» Problem requirements: When you reach the line that contains "L0_attn_x: float32 [4, 512, 128]" in the data below, copy it and every line after it exactly, adding nothing.

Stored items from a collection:
----

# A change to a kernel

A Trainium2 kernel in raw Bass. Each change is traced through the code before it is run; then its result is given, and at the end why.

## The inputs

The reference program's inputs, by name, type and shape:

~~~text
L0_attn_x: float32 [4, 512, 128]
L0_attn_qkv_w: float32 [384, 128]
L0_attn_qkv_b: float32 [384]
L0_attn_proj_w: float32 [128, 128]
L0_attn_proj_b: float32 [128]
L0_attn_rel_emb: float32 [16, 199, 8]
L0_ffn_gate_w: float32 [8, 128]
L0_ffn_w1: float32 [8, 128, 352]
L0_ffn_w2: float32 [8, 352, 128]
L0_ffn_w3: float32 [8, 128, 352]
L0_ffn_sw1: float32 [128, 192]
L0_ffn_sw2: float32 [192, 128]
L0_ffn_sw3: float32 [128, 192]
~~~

----

» Result for this exercise:
L0_attn_x: float32 [4, 512, 128]
L0_attn_qkv_w: float32 [384, 128]
L0_attn_qkv_b: float32 [384]
L0_attn_proj_w: float32 [128, 128]
L0_attn_proj_b: float32 [128]
L0_attn_rel_emb: float32 [16, 199, 8]
L0_ffn_gate_w: float32 [8, 128]
L0_ffn_w1: float32 [8, 128, 352]
L0_ffn_w2: float32 [8, 352, 128]
L0_ffn_w3: float32 [8, 128, 352]
L0_ffn_sw1: float32 [128, 192]
L0_ffn_sw2: float32 [192, 128]
L0_ffn_sw3: float32 [128, 192]
~~~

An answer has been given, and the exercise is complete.